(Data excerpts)
_ _ _ _ _
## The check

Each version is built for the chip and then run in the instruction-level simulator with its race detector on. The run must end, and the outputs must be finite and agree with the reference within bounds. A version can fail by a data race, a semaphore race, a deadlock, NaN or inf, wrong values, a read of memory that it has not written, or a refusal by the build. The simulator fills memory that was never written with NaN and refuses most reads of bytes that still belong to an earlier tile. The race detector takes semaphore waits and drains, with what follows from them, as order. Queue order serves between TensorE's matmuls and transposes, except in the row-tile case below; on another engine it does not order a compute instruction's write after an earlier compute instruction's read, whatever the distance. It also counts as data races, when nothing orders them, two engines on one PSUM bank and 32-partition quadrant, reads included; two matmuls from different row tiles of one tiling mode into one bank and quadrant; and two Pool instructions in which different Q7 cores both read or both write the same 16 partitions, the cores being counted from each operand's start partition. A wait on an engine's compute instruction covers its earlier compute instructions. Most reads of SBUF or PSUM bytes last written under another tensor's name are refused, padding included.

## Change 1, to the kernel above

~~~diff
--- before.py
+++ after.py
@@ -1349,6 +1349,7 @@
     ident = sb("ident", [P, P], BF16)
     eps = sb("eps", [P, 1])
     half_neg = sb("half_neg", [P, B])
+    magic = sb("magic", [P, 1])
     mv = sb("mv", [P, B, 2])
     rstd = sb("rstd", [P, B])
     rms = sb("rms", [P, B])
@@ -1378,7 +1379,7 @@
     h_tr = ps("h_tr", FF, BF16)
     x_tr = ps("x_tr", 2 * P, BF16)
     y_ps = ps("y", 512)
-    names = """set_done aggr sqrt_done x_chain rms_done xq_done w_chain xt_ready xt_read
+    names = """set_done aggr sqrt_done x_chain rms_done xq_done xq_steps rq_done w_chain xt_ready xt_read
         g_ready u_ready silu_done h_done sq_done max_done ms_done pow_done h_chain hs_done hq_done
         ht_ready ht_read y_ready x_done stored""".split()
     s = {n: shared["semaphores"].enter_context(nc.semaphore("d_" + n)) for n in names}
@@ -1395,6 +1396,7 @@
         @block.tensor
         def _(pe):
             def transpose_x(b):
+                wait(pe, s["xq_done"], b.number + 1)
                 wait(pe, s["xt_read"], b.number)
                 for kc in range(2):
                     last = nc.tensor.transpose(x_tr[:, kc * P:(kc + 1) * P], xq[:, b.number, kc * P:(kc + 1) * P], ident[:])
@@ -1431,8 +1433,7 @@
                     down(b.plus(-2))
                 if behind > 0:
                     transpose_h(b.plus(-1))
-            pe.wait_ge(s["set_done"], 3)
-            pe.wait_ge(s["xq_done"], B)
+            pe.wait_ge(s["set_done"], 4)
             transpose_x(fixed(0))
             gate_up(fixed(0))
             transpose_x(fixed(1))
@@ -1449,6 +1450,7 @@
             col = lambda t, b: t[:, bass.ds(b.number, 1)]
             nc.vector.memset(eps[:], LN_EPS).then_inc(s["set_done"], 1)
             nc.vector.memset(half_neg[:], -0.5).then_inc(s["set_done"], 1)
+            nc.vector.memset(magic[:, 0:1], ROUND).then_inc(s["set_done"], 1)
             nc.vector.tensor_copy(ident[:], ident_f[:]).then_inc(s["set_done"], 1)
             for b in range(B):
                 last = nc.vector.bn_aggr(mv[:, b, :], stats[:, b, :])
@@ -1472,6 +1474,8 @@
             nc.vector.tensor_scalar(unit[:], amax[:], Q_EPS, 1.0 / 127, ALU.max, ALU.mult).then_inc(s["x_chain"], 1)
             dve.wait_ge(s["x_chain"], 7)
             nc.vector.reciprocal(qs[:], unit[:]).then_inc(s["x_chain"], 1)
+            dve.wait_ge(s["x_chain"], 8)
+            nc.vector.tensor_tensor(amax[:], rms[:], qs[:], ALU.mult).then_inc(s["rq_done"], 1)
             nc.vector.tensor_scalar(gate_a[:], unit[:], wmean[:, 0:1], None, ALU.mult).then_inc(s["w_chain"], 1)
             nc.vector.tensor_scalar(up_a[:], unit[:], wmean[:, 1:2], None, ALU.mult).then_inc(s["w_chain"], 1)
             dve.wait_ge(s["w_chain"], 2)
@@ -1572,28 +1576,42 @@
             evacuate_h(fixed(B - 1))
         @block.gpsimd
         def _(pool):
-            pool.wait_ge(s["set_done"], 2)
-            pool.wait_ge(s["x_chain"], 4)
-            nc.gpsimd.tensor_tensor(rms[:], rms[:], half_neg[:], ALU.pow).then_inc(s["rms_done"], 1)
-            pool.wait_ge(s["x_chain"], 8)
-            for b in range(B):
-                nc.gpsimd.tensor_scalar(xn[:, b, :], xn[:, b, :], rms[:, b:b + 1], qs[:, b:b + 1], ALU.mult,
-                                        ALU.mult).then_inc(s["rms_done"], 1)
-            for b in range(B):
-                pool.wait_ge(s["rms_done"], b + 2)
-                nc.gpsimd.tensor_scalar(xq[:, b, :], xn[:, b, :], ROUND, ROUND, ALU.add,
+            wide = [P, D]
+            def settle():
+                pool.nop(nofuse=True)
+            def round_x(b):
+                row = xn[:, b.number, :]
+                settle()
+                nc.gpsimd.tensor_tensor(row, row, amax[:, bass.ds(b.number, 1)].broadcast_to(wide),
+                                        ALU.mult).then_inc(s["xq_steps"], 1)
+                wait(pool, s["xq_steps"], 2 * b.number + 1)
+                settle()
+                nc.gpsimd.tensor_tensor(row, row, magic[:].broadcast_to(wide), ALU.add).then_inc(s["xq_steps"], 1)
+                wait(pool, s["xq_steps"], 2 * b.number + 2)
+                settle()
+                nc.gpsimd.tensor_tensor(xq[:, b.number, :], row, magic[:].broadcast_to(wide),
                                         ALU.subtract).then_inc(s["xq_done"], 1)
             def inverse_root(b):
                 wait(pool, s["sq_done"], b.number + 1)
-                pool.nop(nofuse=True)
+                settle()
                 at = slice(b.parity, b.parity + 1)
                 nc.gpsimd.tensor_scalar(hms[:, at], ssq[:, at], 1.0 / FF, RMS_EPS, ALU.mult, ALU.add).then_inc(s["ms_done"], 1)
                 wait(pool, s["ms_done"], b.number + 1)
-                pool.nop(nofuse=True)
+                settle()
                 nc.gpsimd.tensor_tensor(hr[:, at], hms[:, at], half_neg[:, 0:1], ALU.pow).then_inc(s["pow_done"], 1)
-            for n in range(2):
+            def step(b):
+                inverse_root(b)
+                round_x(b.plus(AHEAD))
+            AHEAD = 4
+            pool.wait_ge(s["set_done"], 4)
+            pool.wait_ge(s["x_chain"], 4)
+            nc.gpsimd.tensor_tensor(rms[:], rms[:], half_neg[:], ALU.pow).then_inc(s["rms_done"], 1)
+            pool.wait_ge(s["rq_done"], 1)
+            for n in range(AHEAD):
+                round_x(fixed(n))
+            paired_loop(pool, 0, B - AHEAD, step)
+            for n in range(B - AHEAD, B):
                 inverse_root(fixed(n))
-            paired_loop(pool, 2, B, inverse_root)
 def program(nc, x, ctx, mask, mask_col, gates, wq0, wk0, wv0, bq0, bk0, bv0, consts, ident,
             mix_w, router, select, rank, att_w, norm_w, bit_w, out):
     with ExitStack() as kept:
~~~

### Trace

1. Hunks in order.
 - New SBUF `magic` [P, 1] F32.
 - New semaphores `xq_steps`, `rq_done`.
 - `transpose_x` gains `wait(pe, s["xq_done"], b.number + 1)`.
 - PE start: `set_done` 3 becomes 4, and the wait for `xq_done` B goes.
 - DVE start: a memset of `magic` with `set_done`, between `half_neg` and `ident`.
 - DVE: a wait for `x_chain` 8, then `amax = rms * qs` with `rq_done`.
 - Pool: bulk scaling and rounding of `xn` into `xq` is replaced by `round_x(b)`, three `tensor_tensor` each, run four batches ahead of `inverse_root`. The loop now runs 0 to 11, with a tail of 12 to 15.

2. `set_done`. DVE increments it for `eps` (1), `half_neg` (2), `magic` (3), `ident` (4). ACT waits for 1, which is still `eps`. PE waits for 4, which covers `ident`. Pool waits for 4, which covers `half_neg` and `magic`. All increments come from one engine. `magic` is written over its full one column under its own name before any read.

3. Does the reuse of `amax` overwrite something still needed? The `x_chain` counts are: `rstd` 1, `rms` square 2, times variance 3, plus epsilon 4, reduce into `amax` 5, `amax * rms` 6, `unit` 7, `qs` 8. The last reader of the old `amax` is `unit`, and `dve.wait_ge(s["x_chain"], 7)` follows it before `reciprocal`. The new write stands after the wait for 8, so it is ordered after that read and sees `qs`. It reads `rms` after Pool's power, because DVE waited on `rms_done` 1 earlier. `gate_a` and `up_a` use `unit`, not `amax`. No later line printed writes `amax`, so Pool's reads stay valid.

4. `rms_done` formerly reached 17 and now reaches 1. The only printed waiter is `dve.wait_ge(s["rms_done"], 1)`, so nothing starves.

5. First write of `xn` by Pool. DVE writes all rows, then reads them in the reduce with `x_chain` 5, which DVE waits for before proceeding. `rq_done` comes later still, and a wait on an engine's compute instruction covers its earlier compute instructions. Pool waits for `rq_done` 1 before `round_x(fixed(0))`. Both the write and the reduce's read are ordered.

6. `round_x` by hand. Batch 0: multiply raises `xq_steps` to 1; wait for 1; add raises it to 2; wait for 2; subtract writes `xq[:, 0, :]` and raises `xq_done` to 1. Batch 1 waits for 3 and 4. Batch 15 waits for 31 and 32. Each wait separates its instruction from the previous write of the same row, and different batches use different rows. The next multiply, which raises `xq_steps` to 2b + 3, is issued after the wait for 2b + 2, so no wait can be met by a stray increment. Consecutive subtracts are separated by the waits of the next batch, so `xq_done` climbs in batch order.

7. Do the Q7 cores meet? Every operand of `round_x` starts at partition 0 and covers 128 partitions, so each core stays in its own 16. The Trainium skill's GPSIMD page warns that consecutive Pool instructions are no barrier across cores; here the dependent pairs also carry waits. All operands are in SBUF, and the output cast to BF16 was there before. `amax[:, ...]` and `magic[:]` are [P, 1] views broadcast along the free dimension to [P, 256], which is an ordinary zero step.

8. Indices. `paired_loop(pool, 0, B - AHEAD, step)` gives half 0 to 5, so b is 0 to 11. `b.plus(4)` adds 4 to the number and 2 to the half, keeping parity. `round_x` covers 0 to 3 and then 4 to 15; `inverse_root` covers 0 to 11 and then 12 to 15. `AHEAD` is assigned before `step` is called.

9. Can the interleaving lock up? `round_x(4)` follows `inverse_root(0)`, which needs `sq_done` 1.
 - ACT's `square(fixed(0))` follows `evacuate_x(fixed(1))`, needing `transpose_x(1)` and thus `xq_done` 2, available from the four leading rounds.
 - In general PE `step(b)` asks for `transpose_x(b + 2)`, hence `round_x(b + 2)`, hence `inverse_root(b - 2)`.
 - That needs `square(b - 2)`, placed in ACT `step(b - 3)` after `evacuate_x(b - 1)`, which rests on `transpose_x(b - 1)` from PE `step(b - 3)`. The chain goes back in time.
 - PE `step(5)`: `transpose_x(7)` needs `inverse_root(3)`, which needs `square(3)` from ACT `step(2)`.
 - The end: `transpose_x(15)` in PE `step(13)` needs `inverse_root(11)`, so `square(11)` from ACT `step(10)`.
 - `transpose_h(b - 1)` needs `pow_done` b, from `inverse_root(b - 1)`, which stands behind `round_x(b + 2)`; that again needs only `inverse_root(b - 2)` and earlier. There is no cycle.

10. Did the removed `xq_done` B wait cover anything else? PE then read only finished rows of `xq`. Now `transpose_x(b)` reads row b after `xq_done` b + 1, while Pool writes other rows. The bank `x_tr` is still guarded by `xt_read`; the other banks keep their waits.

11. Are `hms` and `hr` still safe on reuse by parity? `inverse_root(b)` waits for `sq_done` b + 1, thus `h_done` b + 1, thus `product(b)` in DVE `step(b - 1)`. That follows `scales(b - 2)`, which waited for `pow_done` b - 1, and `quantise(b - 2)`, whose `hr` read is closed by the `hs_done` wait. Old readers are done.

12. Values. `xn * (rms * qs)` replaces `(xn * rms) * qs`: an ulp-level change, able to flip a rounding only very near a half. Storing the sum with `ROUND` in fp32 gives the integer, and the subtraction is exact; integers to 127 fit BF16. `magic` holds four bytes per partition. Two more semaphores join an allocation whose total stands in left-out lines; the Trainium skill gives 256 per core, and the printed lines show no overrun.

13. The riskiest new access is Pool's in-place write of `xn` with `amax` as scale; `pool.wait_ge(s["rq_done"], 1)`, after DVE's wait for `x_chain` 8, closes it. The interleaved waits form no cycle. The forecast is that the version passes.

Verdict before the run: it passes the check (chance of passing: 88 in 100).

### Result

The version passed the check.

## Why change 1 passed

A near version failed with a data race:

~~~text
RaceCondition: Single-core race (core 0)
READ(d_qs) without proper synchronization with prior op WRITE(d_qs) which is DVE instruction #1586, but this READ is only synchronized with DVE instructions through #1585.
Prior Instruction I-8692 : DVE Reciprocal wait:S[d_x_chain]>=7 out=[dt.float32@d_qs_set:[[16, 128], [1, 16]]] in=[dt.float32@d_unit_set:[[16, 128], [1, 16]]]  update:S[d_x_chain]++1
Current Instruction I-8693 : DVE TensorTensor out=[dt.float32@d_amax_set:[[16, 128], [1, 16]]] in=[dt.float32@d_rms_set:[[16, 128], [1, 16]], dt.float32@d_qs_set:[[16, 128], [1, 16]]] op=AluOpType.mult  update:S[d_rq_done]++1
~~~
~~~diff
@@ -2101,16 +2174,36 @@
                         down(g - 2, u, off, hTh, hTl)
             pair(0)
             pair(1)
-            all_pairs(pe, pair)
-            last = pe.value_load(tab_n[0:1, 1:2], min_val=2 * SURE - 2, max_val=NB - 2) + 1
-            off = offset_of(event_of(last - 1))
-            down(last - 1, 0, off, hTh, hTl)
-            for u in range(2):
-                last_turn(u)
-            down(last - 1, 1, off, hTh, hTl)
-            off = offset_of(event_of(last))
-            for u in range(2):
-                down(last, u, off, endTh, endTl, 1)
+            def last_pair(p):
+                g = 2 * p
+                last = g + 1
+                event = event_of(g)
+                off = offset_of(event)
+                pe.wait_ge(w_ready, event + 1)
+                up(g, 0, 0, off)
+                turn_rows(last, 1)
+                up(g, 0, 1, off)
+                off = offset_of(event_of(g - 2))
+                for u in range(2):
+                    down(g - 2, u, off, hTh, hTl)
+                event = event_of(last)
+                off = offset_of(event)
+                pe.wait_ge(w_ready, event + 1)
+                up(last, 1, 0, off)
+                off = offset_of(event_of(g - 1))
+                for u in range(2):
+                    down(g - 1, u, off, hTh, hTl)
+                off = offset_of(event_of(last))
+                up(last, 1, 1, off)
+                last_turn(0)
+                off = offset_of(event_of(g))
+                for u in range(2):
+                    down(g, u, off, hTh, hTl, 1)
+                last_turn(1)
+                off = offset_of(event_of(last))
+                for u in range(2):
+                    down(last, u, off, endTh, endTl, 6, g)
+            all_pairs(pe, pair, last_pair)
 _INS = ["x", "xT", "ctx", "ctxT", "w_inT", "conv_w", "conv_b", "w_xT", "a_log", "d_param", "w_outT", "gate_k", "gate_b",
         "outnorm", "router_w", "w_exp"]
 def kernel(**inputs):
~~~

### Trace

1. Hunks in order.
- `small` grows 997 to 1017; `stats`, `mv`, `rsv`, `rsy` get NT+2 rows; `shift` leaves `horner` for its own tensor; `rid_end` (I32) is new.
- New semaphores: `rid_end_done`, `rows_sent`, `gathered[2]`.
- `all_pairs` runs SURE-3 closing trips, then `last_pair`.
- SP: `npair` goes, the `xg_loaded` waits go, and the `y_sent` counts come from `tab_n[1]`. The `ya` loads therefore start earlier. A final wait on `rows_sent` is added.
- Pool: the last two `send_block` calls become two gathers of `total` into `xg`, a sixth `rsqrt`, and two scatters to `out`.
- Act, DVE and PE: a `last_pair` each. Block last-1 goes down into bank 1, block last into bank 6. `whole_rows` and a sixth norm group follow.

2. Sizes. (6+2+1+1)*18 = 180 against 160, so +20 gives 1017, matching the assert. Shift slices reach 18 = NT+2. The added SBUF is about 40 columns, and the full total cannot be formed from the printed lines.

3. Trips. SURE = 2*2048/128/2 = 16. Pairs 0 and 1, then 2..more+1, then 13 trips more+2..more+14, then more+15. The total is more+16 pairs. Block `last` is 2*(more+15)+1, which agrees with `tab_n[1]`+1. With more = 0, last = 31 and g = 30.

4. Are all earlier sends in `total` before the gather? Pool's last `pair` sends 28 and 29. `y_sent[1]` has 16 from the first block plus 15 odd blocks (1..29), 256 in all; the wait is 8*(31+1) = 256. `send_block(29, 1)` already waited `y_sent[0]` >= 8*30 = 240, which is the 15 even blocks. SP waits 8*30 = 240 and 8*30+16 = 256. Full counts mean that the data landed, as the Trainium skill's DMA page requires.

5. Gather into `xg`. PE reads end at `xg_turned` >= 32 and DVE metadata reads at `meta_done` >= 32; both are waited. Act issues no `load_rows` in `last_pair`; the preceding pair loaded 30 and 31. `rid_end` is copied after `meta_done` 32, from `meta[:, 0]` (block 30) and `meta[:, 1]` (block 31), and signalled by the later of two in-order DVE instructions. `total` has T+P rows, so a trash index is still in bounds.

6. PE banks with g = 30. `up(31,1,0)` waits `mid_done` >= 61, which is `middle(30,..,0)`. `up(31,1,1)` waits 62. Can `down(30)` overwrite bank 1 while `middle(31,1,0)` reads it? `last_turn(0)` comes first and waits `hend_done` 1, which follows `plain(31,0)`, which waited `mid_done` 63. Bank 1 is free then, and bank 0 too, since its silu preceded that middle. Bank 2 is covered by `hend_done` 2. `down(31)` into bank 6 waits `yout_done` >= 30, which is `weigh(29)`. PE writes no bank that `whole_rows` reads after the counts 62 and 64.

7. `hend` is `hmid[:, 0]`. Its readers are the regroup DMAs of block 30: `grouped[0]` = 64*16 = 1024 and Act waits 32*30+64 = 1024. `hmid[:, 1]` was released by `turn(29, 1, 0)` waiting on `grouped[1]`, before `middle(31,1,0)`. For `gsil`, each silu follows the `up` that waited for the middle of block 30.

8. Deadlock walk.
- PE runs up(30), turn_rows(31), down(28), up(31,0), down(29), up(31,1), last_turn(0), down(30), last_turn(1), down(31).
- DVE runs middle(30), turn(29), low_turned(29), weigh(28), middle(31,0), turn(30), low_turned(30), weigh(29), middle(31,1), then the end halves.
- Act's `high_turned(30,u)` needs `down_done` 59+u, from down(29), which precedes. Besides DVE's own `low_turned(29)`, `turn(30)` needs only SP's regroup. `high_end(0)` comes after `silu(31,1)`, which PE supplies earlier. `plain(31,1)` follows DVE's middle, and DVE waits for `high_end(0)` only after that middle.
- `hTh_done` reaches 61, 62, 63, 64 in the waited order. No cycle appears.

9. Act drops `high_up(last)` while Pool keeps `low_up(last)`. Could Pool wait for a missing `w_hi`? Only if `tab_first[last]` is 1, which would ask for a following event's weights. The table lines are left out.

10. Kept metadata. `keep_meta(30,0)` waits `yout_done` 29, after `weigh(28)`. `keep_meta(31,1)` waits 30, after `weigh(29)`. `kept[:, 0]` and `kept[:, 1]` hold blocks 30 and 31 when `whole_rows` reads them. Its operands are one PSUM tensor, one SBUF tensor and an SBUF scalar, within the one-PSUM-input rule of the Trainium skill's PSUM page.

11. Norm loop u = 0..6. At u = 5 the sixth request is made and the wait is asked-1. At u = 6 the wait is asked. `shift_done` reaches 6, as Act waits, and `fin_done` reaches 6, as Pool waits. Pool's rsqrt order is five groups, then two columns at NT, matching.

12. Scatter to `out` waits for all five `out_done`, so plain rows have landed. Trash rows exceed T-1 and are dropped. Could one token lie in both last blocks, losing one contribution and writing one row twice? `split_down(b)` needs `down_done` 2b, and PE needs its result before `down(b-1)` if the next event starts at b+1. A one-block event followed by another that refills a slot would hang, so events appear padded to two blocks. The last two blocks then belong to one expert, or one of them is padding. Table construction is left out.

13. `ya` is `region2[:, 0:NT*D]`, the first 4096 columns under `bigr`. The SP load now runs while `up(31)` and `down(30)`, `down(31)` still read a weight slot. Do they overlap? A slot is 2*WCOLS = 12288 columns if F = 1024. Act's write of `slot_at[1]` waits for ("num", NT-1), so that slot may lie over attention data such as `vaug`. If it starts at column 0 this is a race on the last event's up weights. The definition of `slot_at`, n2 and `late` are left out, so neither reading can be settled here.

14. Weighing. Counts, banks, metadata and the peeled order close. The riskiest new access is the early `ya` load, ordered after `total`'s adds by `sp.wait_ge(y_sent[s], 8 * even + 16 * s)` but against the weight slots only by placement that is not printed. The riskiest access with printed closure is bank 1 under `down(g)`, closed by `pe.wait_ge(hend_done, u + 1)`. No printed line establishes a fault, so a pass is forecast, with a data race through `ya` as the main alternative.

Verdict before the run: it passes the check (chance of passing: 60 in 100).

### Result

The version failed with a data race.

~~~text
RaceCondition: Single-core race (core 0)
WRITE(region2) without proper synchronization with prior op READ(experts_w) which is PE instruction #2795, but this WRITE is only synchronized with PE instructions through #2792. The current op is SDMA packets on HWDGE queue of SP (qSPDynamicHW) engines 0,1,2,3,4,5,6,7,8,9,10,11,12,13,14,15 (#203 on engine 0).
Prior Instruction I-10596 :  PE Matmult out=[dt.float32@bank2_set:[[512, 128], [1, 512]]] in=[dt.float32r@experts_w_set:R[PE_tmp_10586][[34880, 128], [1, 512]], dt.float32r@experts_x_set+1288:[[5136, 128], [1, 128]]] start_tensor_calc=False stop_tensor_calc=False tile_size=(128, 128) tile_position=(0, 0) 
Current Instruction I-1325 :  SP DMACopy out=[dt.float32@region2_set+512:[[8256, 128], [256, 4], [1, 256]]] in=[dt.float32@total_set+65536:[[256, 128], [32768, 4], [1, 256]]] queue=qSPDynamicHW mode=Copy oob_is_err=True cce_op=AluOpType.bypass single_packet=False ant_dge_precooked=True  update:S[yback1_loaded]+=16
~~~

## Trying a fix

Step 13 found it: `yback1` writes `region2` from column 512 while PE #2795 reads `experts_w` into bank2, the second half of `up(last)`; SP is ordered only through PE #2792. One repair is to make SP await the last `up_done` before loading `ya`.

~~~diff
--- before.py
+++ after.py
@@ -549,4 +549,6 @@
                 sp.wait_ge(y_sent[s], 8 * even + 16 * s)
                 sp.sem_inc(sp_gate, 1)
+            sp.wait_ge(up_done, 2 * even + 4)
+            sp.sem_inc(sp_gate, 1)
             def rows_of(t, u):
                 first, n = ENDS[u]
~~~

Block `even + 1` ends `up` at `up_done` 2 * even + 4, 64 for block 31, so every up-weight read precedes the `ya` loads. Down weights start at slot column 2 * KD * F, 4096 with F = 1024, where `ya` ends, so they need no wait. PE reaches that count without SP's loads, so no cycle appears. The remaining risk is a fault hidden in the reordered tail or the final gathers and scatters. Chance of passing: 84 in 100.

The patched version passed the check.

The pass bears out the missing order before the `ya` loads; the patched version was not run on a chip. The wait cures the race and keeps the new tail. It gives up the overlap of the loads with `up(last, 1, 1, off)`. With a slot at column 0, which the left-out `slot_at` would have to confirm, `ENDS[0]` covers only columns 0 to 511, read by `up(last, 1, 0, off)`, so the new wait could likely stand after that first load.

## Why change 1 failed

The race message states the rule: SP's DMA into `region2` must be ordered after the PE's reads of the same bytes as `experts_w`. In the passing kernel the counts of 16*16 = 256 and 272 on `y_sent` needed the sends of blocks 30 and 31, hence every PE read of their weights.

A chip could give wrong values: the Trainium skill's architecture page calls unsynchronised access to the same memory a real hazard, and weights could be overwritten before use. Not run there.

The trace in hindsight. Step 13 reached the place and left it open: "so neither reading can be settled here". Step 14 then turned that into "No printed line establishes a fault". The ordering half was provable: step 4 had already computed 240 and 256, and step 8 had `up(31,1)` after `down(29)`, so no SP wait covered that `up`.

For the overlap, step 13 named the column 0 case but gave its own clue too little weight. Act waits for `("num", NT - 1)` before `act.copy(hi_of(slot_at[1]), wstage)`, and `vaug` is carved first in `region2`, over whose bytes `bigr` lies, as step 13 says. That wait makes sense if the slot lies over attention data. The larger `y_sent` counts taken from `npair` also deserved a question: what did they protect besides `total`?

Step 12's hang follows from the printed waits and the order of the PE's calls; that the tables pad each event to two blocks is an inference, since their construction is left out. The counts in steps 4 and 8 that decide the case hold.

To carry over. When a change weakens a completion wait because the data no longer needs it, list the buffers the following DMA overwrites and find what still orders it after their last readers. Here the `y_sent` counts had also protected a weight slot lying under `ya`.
_ _ _ _ _
## What to do
Reproduce exactly the section above that begins at the line containing "(I32) is new." and ends at the line containing "- Pool: the", leaving out all other lines.

## Answer section
- `small` grows 997 to 1017; `stats`, `mv`, `rsv`, `rsy` get NT+2 rows; `shift` leaves `horner` for its own tensor; `rid_end` (I32) is new.
- New semaphores: `rid_end_done`, `rows_sent`, `gathered[2]`.
- `all_pairs` runs SURE-3 closing trips, then `last_pair`.
- SP: `npair` goes, the `xg_loaded` waits go, and the `y_sent` counts come from `tab_n[1]`. The `ya` loads therefore start earlier. A final wait on `rows_sent` is added.
- Pool: the last two `send_block` calls become two gathers of `total` into `xg`, a sixth `rsqrt`, and two scatters to `out`.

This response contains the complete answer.